Would President Obama speak at a prayer breakfast organized by the KKK? Would Jim Wallis and other "progressive" Christians attend?

Then what will they be doing on Thursday Feb 3 at the National Prayer Breakfast founded and sponsored by the notorious gay-bashing "The Family" fringe far right group? (I ask this as a practicing progressive Christian and repentant former religious right leader).

Yes, that's the same folks who's key members here and in Africa are mired in the Uganda kill the gays legislation!

Yes, that's the same folks who long ago used their US government/hard right contacts to try and get the US Government to cozy up to fascist dictator-for-life Franco of Spain.

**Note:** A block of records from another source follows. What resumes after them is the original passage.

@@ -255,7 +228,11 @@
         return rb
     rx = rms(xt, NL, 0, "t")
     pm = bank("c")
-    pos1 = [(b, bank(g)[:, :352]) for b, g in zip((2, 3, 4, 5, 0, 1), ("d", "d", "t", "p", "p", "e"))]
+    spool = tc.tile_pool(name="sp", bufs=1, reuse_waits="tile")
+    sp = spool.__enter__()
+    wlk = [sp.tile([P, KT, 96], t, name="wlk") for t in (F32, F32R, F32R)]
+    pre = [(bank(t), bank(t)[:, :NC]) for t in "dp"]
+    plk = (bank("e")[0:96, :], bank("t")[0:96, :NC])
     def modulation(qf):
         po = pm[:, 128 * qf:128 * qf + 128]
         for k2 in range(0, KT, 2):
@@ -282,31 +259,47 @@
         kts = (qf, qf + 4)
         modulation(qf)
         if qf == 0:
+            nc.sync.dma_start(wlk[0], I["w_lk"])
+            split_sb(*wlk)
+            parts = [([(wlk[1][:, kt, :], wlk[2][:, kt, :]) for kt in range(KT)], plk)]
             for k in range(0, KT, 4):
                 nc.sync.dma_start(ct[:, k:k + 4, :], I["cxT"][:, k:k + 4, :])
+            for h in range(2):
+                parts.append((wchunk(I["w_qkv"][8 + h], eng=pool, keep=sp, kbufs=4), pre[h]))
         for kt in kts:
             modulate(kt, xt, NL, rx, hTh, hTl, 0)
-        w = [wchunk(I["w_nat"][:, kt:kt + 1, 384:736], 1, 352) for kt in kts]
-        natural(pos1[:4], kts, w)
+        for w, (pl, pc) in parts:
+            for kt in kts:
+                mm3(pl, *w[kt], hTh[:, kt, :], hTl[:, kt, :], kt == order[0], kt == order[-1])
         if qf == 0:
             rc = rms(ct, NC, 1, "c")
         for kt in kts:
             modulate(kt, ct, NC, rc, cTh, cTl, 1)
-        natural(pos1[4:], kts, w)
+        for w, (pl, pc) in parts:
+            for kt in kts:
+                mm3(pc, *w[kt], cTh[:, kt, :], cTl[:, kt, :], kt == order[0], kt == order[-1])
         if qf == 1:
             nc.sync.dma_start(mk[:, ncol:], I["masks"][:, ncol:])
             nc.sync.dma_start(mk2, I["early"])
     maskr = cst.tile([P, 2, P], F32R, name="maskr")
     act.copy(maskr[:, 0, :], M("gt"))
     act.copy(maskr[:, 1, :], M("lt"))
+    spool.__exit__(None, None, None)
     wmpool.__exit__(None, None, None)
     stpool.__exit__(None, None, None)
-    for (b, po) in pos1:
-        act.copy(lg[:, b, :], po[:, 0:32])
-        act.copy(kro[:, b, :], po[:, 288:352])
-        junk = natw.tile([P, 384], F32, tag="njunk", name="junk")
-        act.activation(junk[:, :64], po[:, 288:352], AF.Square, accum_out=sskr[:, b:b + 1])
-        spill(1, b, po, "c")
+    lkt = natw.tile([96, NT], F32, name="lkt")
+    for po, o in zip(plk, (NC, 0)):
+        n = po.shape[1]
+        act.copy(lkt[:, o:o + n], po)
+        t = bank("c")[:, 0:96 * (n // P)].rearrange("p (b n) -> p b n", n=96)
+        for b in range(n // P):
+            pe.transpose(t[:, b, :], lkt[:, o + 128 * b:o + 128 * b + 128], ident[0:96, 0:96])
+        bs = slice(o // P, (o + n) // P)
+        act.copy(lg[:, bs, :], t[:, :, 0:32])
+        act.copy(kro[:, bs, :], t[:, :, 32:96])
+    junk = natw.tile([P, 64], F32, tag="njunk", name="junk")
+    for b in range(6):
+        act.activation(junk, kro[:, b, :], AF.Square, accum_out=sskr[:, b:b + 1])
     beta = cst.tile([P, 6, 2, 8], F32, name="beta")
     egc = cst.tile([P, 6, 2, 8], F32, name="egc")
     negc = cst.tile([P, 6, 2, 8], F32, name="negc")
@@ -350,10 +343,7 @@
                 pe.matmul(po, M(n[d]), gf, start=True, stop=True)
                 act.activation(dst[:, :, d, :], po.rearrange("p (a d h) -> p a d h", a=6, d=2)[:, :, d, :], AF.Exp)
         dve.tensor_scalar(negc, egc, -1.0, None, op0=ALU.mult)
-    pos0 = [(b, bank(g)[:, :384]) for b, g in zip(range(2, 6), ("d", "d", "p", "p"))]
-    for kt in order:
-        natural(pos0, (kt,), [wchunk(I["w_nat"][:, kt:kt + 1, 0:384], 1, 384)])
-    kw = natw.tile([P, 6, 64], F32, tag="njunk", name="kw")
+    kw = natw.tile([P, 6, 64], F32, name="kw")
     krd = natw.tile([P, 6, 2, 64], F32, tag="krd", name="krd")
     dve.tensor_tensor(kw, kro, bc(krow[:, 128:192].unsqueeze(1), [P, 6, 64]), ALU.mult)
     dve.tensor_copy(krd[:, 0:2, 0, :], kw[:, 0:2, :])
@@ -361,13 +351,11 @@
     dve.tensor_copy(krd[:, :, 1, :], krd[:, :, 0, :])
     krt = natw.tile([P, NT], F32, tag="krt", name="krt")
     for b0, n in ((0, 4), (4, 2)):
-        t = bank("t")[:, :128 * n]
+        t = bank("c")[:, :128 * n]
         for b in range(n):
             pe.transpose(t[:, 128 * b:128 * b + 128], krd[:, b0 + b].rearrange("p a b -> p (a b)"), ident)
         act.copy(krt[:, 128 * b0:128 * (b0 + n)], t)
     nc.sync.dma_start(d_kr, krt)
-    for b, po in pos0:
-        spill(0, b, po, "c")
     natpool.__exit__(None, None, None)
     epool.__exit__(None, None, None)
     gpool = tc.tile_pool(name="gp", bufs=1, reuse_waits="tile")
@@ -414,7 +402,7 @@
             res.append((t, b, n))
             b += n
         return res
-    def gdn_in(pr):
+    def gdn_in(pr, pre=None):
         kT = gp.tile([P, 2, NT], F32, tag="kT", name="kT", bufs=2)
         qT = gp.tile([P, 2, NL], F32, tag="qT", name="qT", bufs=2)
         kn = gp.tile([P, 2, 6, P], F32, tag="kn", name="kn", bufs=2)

Yes, that's the "C-Street" adulterers club in Wash DC that coddles far right philandering Republicans and protects them when they cheat on their wives, not to mention on their country by using their senator and congressmen members to export the worst of American fundamentalism abroad using quasi-governmental auspices.

These are the folks that the evangelicals and others have been in bed with for years at the National Prayer Breakfast.

Why?

It's about access to power, stupid! And this nefarious and shadowy group can put you in the room with power and money. They are also part of scandals involving John Ensign and South Carolina Gov. Mark Sanford which has placed a spotlight on The Family.

Enough is enough. Yesterday I was a speaker at a press conference in Washington DC

As part of an activist group sponsored by the Human Rights Campaign (HRC) to call attention to the activities of The Fellowship, or The Family, the secretive fundamentalist powerhouse we met to not just protest but to offer an alternative: The American Prayer Hour. (see link below)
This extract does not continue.